Francesco Di Giorgio ha pubblicato a maggio del 2014 la raccolta di poesie A ricercare Dice, Lepisma Edizioni, pp. 92, euro 13.
Di Giorgio, nato a S. Agata di Puglia (Fg..) nel 1952, risiede a Roma dal 1956. Ha pubblicato le raccolte: Il sogno e il risveglio (1981), La morte del gallo dipinto” (1983); Infinitesimale (1989, più volte rappresentato) e il poemetto Allucinazioni in penombra” (1999).
A ricercare Dice, è preceduta da una Prefazione di Giuseppe Gallo a cui si deve anche l’opera pittorica che figura in copertina si compone di un Antefactum e di tre sezioni A ricercare Dice, In universo spento e Assiduae Absentiae.
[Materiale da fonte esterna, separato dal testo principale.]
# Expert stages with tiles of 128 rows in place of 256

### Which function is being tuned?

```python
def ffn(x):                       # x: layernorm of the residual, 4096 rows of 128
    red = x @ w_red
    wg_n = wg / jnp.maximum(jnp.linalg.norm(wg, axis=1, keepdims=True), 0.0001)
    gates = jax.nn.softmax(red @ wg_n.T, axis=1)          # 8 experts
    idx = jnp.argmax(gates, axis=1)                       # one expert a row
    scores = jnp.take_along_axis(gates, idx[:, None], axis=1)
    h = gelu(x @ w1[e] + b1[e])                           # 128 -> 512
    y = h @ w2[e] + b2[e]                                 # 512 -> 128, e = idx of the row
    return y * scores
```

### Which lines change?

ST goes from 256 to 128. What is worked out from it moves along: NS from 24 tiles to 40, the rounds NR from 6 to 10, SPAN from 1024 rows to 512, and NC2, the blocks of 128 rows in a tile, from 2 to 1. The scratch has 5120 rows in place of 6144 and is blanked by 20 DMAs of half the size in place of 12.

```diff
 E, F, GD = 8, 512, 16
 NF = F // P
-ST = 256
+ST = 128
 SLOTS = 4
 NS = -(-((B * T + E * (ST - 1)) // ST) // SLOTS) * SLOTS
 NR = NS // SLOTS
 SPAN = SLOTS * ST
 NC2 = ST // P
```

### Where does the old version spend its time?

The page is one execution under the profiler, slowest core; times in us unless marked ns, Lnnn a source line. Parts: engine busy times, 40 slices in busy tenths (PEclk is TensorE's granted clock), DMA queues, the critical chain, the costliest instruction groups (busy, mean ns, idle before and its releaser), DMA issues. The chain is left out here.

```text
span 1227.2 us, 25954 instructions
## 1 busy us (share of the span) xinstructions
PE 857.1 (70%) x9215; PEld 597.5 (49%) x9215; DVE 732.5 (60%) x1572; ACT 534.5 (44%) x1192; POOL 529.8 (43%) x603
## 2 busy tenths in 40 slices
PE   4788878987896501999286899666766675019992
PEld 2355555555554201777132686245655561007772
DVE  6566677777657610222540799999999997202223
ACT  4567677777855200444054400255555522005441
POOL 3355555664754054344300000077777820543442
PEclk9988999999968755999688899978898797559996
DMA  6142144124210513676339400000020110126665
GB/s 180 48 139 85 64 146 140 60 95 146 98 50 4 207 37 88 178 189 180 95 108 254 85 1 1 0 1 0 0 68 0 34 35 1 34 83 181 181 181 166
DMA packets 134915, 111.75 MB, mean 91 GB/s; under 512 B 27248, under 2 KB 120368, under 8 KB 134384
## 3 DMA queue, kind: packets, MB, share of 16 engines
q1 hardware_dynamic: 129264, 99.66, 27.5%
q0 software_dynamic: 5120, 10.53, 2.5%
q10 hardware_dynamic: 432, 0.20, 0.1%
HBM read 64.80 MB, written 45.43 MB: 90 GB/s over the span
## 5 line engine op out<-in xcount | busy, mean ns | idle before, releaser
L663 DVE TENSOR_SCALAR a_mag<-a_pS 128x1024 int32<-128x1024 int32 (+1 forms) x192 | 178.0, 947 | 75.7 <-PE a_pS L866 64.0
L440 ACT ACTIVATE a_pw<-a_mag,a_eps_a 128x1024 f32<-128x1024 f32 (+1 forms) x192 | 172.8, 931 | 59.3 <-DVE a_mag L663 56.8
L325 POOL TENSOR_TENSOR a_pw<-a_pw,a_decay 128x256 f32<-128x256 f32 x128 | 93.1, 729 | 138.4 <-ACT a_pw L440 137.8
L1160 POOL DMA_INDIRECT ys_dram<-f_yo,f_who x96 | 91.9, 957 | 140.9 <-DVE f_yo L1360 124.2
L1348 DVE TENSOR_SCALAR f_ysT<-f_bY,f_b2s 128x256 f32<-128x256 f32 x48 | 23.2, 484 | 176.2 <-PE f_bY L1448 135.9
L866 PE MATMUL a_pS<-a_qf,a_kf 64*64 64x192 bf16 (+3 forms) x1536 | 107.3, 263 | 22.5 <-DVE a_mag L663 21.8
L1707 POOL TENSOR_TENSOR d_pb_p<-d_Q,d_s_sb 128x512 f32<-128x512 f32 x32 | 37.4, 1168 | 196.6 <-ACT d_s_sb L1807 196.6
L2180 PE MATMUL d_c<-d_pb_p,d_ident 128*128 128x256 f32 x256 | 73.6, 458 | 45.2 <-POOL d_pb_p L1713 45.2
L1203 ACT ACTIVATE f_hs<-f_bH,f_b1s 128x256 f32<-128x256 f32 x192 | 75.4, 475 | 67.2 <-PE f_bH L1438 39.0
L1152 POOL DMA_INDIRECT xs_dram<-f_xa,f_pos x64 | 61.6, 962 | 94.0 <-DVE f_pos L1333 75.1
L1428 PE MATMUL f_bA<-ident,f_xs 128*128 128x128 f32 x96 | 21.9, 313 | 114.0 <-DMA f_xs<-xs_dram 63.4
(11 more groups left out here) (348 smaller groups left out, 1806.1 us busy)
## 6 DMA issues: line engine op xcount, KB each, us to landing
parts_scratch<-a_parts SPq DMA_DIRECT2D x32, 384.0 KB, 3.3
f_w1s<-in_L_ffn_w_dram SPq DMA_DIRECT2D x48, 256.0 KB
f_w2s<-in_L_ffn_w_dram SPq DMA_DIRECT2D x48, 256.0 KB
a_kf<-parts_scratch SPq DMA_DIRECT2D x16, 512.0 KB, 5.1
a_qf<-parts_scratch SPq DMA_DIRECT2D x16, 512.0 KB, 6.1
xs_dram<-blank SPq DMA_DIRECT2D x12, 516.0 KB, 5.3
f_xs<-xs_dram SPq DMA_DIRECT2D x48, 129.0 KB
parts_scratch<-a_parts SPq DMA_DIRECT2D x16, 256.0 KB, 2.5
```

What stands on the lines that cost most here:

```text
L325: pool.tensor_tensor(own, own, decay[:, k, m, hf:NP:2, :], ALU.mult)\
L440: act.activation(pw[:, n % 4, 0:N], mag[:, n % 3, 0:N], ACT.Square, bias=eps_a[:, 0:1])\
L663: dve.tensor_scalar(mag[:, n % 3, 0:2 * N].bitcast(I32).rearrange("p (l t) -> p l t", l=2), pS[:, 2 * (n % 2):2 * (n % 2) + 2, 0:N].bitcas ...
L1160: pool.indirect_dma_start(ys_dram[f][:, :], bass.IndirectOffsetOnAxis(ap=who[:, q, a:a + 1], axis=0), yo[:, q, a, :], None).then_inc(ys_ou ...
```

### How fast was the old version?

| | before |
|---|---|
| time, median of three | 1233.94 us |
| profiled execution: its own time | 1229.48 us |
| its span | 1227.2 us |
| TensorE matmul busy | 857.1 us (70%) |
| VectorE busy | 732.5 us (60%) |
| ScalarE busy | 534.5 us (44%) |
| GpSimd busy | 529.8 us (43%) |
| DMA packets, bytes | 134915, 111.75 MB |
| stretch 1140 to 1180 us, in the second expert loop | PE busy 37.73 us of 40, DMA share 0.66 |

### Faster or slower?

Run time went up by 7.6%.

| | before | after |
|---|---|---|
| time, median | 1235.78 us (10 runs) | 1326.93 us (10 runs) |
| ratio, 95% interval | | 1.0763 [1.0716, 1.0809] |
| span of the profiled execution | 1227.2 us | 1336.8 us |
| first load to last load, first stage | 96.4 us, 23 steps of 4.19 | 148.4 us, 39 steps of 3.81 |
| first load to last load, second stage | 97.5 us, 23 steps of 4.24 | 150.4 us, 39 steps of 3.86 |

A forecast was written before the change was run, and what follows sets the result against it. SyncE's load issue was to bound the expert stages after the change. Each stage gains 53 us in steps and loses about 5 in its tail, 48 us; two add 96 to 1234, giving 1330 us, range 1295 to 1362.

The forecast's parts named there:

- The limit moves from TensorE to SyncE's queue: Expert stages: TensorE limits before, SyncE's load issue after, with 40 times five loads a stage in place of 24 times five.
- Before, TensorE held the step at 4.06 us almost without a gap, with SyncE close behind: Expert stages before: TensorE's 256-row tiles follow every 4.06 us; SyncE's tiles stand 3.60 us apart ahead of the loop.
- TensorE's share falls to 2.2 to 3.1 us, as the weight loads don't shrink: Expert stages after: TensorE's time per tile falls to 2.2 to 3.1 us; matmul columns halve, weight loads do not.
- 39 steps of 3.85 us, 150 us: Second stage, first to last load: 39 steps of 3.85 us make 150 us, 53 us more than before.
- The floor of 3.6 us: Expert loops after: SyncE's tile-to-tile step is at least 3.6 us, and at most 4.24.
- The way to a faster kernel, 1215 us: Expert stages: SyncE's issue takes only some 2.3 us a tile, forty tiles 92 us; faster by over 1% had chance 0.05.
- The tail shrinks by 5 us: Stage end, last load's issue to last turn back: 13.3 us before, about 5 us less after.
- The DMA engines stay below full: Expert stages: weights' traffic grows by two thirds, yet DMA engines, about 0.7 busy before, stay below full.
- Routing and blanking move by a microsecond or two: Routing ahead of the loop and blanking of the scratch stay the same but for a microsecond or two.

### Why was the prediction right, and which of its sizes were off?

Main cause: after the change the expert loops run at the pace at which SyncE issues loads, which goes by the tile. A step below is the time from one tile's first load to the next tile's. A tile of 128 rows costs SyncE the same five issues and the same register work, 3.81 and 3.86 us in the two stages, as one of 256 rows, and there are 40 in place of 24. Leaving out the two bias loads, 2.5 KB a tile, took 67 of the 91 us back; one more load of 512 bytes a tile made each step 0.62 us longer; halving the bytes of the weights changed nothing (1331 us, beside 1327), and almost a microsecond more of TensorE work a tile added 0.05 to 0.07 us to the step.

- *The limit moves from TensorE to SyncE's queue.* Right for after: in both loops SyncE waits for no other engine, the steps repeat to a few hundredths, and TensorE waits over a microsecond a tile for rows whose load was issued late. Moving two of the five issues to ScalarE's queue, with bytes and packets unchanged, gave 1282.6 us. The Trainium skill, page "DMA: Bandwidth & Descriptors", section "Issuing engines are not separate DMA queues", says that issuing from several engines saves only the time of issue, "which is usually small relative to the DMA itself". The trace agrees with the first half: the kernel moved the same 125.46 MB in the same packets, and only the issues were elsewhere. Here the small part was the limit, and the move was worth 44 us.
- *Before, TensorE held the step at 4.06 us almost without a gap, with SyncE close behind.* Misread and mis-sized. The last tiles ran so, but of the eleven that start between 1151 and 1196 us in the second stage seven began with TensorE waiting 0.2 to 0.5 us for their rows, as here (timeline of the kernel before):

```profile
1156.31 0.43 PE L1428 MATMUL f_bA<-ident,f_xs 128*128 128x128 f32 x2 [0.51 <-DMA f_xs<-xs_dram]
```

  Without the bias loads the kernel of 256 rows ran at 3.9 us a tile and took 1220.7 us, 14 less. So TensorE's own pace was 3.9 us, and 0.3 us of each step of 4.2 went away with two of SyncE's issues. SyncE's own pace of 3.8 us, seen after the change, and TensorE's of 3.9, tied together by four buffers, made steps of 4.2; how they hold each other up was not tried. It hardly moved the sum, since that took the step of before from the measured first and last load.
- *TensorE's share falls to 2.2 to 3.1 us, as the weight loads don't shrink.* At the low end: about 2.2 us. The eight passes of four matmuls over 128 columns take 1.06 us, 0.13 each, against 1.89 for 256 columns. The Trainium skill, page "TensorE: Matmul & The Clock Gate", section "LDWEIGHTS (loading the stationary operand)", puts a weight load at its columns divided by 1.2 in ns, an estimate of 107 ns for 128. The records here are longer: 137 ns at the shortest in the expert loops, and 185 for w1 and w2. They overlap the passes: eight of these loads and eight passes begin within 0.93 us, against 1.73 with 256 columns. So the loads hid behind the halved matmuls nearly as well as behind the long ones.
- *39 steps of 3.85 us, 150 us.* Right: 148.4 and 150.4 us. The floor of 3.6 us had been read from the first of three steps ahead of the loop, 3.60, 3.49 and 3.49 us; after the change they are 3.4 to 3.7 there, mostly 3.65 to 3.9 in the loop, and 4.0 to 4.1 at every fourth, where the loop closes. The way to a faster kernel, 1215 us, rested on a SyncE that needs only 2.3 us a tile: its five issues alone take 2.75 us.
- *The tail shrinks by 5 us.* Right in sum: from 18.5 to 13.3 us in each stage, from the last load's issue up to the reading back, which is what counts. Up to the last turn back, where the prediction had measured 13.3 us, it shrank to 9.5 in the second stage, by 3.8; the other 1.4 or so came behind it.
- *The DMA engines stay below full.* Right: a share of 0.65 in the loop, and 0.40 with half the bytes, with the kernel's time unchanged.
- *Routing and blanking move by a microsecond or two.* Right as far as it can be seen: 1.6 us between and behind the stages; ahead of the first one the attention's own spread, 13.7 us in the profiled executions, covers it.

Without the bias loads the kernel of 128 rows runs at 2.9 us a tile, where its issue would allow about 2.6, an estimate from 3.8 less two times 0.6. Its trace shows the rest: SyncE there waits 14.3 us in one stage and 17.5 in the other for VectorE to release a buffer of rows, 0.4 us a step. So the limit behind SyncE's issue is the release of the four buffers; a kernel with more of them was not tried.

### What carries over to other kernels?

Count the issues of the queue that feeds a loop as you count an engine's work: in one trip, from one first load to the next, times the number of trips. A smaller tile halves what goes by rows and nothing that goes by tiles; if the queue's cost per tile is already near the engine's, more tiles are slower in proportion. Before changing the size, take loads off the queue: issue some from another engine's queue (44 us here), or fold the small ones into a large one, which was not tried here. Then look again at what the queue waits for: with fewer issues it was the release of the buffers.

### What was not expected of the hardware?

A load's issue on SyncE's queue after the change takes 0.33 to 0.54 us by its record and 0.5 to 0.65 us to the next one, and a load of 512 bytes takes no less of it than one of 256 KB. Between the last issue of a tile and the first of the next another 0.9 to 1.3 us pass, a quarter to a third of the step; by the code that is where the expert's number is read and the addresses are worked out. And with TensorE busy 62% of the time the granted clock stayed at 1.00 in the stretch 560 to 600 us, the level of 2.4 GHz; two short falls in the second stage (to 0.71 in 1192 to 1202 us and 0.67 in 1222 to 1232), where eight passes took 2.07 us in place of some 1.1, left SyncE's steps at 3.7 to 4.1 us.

L’Autore in una nota, che però non figura nel testo pubblicato così si esprime a proposito di questa sua opera: “Da poco ho ripreso il cammino spostando i miei interessi da una scrittura sostanzialmente sperimentale e perfomativa, tendente alla rilevanza fonemica in quanto produttrice di significazioni evocabili ma arazionalizzabili, ad una poetica in cui la parole (saussurianamente intesa) possa colmarsi di tutti i significati che la langue possa concederle, anche attraverso il ricorso a termini e figure topiche in grado, in quanto tali, di riprodurre tutto ciò che in noi è già occultamente noto, calando, per questa via, l’oggetto metaforico in un contesto che, nella sua apperente astoricità, colmi la distanza tra sensibile e invisibile, assegnando al sogno il compito di traghettarci verso l’inimmaginabile, unica zona franca atta a ricollocarci, tramite lo svelamento simbolico dell’esistente, nella concretezza fenomenologica dell’essere”.
Nella Prefazione Giuseppe Gallo osserva: “La sua “fantasia” distilla, goccia dopo goccia, balenìi improvvisi su lividi mari, nuvole gonfie di dolore, venti carichi d’angoscia, algidi freddi estivi che si aggrumano in un clima raggelante che, solo di rado e con scatto di lampreda la luna, una luna leopardiana, strazia e percuote. Ma i cieli, i cieli della modernità, continuano ad essere cieli di bitume, attraversati e percorsi da bateaux ivres! “Follia fantastica” che trascina il poeta nella bufera della carne e nelle macerie dell’anima. Cosa so? Cosa cerco? Che ne è del mio Io? È stato faticoso ricucire il volto… risponde Di Giorgio, quando il silenzio ci spaventa, quando il gesto s’affoca e l’aria si condensa e il giorno è notte perenne, quando il nero affossa l’incubo misterioso dell’invisibile… La bocca è spalancata… e il dramma si conclude: … famelico ansioso di respiro scivola il gesto lungo il profilo del fantasma. (…) Noi abbiamo bisogno di quel dono di parole che Di Giorgio ci regala… perché la sua poesia apre un varco nella nostra indifferenza e ci procura quel senso di sprofondamento che ci costringe a confrontarci con la logica forte e rigorosa della vita. Non siamo in una favola, ma in un inferno vivo e continuo! E cosa ci libera dall’inquietudine di dover essere vittime o eroi incatenati all’arenile desolati…? Ancora una volta è la parola, l’arte delle parole, che in Di Giorgio scroscia fragorosa da quel luogo ignoto dove un gallo dipinto canta, ancora una volta, un inno alla disperata libertà d’essere uomini mentre una lieve pena di luce intreccia liane verso la luna”.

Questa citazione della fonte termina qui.